Reliability and Fault Resiliency
Since the DAG defines a deterministic transformation steps between different partitions of data within each RDD RDD, fault recovery is very straightforward. Whenever a worker server crashes during the execution of a stage, another worker server can simply re-execute the stage from the beginning by pulling the input data from its parent stage that has the output data stored in local files. In case the result of the parent stage is not accessible (e.g. the worker server lost the file), the parent stage need to be re-executed as well. Imagine this is a lineage of transformation steps, and any failure of a step will trigger a restart of execution from its last step.
Since the DAG itself is an atomic unit of execution, all the RDD values will be forgotten after the DAG finishes its execution. Therefore, after the driver program finishes an action (which execute a DAG to its completion), all the RDD value will be forgotten and if the program access the RDD again in subsequent statement, the RDD needs to be recomputed again from its dependents. To reduce this repetitive processing, Spark provide a caching mechanism to remember RDDs in worker server memory (or local disk).

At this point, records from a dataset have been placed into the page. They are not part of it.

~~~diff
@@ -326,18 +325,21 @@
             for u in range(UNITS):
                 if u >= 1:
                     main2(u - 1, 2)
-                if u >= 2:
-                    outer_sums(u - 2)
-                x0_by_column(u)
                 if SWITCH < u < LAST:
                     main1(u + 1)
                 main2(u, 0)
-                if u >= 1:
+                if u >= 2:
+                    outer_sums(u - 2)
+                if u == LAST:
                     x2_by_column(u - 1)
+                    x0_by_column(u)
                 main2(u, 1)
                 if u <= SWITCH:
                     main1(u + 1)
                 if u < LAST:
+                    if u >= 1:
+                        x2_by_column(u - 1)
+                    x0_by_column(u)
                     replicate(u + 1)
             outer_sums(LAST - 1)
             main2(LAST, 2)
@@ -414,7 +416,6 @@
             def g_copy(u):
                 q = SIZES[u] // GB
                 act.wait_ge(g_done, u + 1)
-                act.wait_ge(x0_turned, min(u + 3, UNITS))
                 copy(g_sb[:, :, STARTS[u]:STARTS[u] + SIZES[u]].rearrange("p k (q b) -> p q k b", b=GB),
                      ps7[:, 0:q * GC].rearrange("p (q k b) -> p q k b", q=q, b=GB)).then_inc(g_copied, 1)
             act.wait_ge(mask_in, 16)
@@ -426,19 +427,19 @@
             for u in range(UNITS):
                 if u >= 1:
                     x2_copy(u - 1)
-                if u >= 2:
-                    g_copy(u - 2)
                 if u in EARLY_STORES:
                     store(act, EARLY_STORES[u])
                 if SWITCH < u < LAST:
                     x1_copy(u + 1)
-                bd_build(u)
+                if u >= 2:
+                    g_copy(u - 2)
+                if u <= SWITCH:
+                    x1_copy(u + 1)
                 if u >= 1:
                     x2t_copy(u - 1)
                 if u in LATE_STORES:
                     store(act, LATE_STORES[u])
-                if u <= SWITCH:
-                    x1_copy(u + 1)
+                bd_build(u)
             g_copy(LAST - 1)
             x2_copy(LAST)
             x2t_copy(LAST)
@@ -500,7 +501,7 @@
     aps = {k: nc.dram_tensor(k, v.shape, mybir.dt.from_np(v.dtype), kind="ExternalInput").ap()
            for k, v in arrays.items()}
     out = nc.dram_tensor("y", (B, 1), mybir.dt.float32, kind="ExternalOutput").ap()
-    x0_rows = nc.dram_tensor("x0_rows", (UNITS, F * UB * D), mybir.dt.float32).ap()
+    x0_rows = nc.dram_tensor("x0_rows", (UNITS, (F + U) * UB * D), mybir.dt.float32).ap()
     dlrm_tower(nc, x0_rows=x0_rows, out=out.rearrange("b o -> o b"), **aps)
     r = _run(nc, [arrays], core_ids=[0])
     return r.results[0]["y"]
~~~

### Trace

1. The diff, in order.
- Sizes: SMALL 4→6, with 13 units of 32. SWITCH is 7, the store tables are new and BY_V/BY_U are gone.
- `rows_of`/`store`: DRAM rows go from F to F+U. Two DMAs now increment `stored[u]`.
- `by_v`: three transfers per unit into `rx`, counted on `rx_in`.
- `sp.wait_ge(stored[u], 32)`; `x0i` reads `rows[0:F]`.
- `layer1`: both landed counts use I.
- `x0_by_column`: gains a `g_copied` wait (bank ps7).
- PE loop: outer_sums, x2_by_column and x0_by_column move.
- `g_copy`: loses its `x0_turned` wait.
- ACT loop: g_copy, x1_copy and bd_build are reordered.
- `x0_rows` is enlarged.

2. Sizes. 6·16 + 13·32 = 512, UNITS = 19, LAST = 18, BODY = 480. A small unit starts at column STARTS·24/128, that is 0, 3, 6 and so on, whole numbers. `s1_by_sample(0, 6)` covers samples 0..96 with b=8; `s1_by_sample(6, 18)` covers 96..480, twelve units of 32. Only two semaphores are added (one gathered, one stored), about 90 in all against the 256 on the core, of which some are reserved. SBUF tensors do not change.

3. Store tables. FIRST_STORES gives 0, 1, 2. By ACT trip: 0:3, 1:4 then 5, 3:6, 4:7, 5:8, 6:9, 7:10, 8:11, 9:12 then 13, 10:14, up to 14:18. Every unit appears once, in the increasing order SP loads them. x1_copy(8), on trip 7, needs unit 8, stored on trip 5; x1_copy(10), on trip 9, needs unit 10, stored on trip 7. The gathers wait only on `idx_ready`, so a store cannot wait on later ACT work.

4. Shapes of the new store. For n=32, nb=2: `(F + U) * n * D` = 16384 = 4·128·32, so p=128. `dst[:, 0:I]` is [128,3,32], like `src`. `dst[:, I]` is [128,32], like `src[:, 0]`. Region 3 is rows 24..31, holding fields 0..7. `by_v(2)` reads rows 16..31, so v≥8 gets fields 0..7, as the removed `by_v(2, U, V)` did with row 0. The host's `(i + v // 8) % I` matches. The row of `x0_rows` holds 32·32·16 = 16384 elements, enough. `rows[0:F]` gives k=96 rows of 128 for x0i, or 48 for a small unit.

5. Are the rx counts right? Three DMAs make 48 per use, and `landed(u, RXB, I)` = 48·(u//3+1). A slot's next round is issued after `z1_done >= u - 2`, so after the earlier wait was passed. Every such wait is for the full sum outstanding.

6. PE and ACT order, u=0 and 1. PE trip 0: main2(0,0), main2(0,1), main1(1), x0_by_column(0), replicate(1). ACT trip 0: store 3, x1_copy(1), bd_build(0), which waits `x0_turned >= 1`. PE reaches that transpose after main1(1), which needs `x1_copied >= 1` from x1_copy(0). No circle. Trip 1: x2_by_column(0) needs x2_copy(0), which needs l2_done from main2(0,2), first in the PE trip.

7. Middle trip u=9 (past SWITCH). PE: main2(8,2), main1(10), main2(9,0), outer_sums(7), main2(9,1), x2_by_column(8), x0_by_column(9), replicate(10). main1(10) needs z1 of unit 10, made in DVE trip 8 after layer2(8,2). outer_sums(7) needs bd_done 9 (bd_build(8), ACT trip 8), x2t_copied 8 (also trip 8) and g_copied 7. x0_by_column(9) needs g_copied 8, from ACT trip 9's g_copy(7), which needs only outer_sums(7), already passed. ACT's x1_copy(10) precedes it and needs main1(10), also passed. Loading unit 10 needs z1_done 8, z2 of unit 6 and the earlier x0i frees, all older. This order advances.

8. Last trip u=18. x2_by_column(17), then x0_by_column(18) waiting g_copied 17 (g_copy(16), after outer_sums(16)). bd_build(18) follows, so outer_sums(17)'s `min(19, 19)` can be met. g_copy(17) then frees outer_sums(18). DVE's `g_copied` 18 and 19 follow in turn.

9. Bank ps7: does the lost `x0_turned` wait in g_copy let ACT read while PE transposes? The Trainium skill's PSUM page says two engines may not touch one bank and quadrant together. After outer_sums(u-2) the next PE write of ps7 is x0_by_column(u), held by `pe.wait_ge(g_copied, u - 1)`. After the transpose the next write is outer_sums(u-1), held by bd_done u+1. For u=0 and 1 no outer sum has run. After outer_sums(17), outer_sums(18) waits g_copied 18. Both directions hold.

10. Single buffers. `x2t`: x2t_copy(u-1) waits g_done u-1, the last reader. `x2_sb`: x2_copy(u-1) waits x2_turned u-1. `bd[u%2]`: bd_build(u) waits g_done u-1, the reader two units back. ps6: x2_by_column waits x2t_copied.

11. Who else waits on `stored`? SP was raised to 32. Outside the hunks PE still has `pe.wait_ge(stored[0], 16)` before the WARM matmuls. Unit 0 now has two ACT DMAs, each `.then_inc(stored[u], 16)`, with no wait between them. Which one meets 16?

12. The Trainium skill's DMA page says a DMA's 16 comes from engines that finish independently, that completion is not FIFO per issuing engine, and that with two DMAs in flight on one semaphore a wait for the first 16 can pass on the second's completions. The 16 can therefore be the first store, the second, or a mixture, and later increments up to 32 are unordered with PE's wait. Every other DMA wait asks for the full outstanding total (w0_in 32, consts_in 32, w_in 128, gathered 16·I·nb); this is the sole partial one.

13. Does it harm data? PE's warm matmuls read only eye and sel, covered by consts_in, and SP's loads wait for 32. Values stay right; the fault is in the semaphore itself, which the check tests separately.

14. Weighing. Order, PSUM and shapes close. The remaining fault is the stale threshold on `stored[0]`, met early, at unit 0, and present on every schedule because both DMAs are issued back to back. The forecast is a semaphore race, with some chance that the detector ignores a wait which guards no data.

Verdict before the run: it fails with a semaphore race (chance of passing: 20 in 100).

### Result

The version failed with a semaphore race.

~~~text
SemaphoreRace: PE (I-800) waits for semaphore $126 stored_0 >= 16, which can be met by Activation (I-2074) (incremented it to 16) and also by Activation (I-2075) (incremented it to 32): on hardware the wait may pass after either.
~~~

Once the execution planner finds the RDD is already cache in memory, it will use the RDD right away without tracing back to its parent RDDs. This way, we prune the DAG once we reach an RDD that is in the cache.
Overall speaking, Apache Spark provides a powerful framework for big data processing. By the caching mechanism that holds previous computation result in memory, Spark out-performs Hadoop significantly because it doesn't need to persist all the data into disk for each round of parallel processing. Although it is still very new, I think Spark will take off as the main stream approach to process big data.